終章 残侠の世界

一節 コータロ・ヴァイオレットの取材ノート

「お酒に酔ったツクシは、この窓から――ゴルゴダ酒場宿二階から見える夜のペクトクラシュ河南大橋をよく眺めてた。わたしは、そうしている彼の背中を眺めてた――」

 クジョー・ユキ氏はそういった。

「私は今、クジョー・ツクシと同じ光景を見ているのだ」

 私はその窓際で声に出してまで想いを馳せた。クジョー・ツクシがこの貸し部屋で生活していた頃、窓の下にあるゴルゴダ十三番区交差点は馬車が行き交っていた。今現在、大通りを埋めて(大渋滞である――)ているのは、導式機関の熱を利用した蒸気自動車や公営の二階建て蒸気バスだ。前の車を急かす汽笛がポウポウと実にうるさい。

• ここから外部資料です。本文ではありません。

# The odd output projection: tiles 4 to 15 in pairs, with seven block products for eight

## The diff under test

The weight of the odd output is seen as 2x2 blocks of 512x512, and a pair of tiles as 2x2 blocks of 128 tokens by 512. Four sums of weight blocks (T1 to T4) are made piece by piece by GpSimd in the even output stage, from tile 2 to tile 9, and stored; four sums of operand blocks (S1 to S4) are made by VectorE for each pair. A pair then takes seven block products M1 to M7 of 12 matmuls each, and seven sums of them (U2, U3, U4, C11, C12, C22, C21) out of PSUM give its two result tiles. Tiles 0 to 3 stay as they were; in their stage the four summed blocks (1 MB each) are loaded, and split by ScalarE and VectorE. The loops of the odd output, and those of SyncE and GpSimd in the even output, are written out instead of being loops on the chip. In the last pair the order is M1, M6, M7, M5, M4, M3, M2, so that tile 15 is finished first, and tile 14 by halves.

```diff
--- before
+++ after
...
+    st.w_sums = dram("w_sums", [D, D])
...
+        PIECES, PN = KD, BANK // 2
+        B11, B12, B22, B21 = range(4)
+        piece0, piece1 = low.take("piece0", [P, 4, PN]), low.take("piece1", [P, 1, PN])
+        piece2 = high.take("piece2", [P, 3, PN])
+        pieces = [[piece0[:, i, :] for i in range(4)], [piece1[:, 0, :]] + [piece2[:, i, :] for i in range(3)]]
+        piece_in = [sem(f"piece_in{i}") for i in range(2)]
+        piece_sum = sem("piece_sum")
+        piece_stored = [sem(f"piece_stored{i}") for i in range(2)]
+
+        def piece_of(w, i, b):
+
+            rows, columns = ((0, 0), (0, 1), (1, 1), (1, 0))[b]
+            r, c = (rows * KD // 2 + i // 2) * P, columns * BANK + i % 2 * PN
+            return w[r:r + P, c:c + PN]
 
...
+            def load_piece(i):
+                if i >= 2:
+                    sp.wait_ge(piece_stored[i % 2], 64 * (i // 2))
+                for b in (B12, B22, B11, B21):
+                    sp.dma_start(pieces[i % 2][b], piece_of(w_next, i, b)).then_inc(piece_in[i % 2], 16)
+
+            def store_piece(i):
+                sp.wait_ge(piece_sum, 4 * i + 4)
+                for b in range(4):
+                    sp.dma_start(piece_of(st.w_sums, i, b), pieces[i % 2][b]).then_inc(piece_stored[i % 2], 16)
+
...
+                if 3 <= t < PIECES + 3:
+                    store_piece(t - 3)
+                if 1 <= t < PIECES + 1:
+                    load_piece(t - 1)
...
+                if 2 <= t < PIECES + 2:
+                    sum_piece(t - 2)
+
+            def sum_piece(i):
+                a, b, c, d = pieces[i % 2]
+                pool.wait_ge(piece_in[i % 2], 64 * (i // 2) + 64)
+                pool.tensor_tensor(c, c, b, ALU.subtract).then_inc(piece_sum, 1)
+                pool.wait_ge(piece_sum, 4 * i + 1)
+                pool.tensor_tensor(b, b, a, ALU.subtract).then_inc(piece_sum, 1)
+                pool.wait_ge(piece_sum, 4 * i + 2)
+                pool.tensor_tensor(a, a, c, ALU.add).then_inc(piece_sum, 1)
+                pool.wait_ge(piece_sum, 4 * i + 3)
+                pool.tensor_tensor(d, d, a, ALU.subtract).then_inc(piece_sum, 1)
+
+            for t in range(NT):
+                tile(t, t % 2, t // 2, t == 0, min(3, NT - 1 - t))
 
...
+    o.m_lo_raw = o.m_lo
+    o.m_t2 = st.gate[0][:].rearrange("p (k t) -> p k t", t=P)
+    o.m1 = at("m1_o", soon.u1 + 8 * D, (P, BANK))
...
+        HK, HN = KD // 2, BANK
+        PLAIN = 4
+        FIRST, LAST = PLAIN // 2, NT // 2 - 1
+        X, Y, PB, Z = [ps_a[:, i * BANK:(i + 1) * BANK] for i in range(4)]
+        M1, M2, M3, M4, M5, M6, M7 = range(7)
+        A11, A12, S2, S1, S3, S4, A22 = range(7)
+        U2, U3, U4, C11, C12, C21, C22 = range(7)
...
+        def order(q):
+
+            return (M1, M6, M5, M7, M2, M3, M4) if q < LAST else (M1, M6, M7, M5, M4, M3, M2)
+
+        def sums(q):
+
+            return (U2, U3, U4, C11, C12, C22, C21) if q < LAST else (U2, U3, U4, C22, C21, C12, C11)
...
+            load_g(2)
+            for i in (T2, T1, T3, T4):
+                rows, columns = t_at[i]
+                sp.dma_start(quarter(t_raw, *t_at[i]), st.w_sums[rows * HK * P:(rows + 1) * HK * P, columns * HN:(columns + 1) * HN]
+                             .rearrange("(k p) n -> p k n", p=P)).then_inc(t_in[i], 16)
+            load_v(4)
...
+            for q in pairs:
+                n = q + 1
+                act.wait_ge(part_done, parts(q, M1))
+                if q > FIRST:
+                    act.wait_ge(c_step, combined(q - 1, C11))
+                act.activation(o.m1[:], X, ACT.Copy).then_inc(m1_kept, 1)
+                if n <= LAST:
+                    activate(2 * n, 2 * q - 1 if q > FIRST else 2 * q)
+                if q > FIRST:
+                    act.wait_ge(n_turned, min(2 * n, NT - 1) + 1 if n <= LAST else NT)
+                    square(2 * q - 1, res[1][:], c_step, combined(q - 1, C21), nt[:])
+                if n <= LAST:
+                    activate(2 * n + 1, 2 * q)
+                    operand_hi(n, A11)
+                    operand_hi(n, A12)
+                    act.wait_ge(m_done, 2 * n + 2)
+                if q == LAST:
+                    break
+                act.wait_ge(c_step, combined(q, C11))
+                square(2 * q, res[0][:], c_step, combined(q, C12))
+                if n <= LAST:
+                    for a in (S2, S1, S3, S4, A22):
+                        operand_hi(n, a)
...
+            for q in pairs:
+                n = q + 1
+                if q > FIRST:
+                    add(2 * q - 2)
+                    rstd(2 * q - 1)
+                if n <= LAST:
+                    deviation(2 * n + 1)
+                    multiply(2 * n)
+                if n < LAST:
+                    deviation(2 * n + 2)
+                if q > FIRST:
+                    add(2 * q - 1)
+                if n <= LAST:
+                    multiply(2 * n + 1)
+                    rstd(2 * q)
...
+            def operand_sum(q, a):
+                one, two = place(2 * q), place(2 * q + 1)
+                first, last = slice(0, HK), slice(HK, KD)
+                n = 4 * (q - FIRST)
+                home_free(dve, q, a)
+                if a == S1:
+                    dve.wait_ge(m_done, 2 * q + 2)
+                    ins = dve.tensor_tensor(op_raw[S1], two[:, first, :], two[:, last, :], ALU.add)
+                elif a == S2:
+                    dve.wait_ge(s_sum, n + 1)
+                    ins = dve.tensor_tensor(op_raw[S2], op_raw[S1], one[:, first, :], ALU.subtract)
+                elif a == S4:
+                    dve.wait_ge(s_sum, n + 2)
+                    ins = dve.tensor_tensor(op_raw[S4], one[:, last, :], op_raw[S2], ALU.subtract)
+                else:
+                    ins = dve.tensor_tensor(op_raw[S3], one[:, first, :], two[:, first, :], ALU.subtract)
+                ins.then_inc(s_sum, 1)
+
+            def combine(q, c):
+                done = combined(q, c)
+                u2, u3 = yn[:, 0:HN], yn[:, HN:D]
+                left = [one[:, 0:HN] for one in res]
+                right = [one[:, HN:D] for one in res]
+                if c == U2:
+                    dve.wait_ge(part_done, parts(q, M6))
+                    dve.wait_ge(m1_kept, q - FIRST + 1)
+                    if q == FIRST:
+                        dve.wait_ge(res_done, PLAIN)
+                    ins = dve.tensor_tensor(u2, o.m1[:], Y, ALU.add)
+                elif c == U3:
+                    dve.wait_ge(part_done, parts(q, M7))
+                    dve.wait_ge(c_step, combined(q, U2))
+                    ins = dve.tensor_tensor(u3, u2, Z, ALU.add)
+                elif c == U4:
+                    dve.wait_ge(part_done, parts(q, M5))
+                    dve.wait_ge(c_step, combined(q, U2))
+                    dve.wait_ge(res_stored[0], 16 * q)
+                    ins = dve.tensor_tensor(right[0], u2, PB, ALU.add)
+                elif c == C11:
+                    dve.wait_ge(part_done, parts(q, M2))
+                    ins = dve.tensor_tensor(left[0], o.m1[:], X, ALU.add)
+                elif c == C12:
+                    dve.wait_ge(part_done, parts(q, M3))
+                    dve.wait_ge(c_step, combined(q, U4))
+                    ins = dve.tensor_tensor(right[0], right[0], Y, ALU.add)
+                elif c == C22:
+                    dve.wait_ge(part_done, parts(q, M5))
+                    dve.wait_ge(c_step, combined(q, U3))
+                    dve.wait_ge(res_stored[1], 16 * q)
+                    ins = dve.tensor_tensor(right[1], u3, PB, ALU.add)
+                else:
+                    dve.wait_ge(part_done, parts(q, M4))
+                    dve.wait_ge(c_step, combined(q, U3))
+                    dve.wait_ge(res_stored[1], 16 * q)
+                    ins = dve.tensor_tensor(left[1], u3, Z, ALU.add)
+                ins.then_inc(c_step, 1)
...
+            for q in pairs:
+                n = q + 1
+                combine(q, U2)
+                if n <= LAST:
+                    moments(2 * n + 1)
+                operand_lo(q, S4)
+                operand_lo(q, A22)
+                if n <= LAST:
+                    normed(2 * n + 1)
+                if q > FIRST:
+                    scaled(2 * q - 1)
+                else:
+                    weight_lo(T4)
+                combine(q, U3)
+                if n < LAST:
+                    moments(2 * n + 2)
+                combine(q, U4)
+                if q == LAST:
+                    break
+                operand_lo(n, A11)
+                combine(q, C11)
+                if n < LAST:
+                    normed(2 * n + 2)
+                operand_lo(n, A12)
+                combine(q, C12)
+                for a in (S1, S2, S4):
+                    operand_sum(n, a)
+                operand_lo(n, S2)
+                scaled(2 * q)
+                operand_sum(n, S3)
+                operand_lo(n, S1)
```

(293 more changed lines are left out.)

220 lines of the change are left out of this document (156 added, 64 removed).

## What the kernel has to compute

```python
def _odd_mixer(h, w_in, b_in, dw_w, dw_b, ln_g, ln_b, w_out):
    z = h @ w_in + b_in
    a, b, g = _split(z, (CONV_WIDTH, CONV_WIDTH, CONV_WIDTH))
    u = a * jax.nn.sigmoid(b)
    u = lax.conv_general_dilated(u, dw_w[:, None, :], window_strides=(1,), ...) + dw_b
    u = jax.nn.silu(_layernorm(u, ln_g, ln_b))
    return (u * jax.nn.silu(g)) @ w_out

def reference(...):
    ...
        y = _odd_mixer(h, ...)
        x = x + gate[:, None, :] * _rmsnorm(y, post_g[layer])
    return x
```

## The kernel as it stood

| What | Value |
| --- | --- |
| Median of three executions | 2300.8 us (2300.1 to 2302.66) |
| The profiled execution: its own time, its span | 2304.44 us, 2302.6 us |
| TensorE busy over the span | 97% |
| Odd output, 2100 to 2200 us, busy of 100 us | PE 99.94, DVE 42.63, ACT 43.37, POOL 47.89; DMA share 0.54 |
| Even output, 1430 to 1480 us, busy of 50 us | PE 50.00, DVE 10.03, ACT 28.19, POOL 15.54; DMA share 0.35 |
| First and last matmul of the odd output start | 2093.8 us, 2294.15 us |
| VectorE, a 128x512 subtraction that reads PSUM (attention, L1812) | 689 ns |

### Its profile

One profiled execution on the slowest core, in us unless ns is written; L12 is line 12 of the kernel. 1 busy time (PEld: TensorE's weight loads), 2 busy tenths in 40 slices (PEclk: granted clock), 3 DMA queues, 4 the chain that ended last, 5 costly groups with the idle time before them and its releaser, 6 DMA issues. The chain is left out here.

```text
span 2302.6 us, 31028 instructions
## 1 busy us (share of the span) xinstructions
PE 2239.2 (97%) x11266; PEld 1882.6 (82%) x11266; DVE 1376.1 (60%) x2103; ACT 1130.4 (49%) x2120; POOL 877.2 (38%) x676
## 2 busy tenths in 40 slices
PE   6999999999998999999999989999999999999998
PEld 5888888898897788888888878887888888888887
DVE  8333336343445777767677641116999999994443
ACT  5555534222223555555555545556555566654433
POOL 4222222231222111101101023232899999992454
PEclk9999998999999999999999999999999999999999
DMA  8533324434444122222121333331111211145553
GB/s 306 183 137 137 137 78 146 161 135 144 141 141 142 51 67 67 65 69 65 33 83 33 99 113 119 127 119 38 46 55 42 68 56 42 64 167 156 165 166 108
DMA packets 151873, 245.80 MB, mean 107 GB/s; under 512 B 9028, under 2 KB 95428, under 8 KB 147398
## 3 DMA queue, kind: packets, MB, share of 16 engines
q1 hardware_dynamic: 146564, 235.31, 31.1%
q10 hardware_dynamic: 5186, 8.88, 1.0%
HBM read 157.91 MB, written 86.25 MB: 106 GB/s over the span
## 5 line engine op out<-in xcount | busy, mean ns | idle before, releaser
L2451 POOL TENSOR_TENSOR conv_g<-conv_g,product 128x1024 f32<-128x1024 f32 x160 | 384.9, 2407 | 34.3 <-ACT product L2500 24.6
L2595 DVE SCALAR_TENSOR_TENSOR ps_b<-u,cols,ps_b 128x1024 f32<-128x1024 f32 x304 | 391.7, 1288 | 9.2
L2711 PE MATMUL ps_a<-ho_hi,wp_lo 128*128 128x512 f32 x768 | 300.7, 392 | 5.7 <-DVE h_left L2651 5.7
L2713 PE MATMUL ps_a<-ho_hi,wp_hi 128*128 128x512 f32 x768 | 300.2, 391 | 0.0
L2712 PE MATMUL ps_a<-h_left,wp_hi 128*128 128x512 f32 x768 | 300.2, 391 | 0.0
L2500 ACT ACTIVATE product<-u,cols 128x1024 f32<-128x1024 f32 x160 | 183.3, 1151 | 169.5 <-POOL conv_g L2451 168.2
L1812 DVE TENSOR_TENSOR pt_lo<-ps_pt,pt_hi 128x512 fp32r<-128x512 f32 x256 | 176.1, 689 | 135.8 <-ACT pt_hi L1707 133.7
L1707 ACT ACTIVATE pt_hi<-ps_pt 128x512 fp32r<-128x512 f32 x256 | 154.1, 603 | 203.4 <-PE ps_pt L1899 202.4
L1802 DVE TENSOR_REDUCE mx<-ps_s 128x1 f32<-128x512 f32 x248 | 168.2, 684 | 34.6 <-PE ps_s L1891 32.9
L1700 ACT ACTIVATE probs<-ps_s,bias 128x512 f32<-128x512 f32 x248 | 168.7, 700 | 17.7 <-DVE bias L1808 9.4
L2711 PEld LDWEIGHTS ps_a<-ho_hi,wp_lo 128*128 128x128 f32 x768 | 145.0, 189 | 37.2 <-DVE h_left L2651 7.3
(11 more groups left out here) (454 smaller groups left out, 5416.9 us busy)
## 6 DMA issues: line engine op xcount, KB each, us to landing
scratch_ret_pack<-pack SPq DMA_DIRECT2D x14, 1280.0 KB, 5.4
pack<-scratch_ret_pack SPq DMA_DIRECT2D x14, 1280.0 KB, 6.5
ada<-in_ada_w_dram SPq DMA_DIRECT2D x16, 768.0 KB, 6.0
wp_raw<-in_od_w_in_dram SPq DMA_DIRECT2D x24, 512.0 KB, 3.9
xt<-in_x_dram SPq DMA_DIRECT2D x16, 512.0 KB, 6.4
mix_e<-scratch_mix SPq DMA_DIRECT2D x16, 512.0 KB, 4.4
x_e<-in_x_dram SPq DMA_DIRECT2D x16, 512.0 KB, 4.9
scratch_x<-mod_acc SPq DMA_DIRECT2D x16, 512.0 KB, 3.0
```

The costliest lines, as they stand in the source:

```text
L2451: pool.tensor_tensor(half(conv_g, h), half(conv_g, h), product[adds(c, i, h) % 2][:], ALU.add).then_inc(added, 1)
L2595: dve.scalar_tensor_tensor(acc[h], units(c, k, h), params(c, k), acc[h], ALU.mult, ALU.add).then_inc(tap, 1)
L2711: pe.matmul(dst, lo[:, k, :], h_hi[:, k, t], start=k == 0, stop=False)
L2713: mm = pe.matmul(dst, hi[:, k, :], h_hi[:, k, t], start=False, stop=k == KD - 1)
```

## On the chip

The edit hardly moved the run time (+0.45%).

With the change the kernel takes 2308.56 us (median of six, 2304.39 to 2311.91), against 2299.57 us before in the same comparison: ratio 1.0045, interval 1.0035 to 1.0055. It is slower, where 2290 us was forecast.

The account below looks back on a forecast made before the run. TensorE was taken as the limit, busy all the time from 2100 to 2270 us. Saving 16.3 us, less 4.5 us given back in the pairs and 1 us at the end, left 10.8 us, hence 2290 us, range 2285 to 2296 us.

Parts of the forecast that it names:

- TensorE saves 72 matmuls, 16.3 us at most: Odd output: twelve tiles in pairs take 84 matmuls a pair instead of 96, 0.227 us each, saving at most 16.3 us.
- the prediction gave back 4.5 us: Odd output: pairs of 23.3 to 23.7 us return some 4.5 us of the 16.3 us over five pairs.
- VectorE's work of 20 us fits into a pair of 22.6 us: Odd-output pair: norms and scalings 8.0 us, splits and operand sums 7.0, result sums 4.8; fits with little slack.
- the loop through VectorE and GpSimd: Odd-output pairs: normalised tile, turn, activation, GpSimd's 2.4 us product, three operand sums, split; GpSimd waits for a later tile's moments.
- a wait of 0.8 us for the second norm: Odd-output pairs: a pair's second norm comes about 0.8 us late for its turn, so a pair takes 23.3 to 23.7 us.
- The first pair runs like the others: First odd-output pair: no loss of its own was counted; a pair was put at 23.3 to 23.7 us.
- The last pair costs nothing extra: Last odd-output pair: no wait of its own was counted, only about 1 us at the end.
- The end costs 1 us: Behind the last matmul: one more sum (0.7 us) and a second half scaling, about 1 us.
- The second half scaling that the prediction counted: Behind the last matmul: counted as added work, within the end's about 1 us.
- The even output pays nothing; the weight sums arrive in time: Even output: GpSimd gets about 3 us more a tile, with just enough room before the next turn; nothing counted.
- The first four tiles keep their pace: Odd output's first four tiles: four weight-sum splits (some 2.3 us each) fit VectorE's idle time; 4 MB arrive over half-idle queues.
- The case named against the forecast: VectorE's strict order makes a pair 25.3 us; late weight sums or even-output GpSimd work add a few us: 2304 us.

 興をそがれた私は貸し部屋の机に戻って原稿の推敲を再開した。何頁になるものなのか、膨大な量になってしまった原稿の束――これは半年後に首都の小さな出版社から発売される予定の私の著作『流離さすらいのサムライ・ナイト』の原稿だ。ここ数年、私は原稿の推敲をしつつ、足りない取材や資料、もしくは霊感インスピレーションを補うため、ゴルゴダ酒場宿に泊まるのが休日の習慣になっている。

 カントレイア世界、第五文明期。

 タラリオン共和国の首都ユリア=タラリオン。

 十三番区ゴルゴダのゴルゴダ酒場宿。

 その二階の貸し部屋。

 帝歴一〇四一年、焔竜月の十五日。

 天気は快晴。

 導式計算機に表示された予想日中最高気温は――三十五度。

 季節はどこを見てもまさしく真夏――。


 まずは、この奇妙奇天烈な英雄譚を記した『流離いのサムライ・ナイト』の著作者であるこの私自身の話から始める。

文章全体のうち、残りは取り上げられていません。